Over the last three years, the importance of sport as an escape was magnified – in a number of instances, getting sport back was used as a key tool in urging people to respect lockdown rules during the worst period of the pandemic.

So rich people doing things they get paid millions for, and then falling out over it, just seems very out of place in the modern world. Ultimately, whatever would have happened in Abu Dhabi last year wouldn’t have done much to completely change either Verstappen or Hamilton’s lives. They both went home to lifestyles far more comfortable than most of us will ever know.

And that much is true of whatever happens in the MotoGP title race. Yes, for athletes there are their own personal sacrifices that drive their achievements. But Mir’s sentiments when he won his MotoGP title in 2020 must be considered: "Here, for sure we have pressure. We are playing with our lives and for sure we have to be really focused on what we have to do. But it's our job. I think what is real pressure, that luckily I don't have... I have good pressure, because if this year I win [it] will be super-good for me, but if I don't win it will be also good.
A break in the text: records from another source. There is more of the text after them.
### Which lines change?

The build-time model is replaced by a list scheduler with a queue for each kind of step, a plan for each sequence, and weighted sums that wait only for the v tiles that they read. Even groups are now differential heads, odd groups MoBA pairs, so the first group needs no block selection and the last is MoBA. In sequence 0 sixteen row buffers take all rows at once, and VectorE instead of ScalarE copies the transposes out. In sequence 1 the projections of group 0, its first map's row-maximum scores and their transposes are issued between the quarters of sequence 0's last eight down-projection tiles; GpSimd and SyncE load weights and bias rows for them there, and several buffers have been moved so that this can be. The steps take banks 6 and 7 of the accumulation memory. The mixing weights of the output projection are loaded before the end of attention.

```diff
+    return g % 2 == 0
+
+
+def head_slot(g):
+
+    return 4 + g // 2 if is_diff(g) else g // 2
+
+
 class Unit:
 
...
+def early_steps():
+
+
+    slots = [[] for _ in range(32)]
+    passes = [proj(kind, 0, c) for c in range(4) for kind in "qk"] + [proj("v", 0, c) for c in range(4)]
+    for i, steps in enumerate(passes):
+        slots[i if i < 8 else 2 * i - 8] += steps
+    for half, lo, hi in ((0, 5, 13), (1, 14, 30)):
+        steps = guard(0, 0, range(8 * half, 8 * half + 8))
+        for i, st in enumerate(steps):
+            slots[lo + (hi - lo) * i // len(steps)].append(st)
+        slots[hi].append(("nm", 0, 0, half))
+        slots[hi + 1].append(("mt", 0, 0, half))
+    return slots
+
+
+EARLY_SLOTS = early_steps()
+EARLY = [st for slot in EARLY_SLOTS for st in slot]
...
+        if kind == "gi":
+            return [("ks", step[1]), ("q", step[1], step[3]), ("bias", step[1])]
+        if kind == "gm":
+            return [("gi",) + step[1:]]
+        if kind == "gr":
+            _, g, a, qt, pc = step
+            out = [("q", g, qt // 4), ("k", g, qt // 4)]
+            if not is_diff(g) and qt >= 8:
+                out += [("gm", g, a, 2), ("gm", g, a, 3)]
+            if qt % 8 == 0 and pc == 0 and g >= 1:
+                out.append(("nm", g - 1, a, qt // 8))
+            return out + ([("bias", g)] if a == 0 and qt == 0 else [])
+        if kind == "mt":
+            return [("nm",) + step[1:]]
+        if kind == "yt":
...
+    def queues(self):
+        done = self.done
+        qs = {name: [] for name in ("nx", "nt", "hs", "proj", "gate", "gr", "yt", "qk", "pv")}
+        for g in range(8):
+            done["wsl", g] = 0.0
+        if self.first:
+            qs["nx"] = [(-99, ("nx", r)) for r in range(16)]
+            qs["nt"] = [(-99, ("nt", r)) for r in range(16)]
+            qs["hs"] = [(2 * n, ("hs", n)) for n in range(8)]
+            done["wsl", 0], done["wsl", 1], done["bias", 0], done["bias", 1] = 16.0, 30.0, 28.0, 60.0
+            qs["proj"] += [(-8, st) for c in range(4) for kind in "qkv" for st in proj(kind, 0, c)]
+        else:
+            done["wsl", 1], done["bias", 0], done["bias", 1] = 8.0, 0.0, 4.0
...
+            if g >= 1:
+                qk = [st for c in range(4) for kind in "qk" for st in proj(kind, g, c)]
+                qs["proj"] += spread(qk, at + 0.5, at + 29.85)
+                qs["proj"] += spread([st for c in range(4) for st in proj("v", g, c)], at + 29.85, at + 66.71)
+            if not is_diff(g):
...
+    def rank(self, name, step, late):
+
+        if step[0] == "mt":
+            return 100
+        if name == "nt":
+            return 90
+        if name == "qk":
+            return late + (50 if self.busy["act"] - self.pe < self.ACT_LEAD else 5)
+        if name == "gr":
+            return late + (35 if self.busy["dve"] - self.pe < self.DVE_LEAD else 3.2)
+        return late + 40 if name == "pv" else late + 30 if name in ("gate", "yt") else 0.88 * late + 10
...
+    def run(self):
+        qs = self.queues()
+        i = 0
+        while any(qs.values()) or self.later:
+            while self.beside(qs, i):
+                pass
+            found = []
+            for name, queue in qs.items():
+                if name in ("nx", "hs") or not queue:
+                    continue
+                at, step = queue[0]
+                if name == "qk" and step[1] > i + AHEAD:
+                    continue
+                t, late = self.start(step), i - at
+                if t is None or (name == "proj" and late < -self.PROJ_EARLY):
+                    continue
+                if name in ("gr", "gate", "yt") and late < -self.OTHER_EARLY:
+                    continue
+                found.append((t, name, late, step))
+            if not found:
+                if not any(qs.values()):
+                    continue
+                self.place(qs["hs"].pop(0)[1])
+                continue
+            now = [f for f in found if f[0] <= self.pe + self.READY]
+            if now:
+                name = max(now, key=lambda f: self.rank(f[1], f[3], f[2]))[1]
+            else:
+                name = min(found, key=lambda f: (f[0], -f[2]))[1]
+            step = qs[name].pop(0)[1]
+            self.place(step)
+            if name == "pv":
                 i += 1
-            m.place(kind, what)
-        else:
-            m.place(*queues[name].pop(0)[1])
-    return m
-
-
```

Will the pressure of competition crank up on the title contenders over the final five rounds? (Photo by: Gold and Goose / Motorsport Images)

"But people who can't pay their rent because of the coronavirus and all of this, these type of people who can't bring food home, this is the real pressure. When I hear questions about pressure, I think about this and I say, 'I don't have pressure, this is my job, I will be super-good anyway'. I am privileged."

There will still be controversies that could arise from the 2022 title battle. Should Bagnaia win, his drink-driving incident and apparent lack of punishment for this, as well as his bizarre tribute helmet to Dennis Rodman – a convicted abuser and ardent Kim Jong Un supporter – at Misano will have to be talked about and will shape his own championship legacy.

Hard rivalries raise the stakes, and thus create drama which is absolutely fantastic for a series at generating interest.

But we should also start learning to embrace a title battle that involves combatants who actually like and respect each other and make no secret of that fact. It makes them more human, and therefore much more relatable.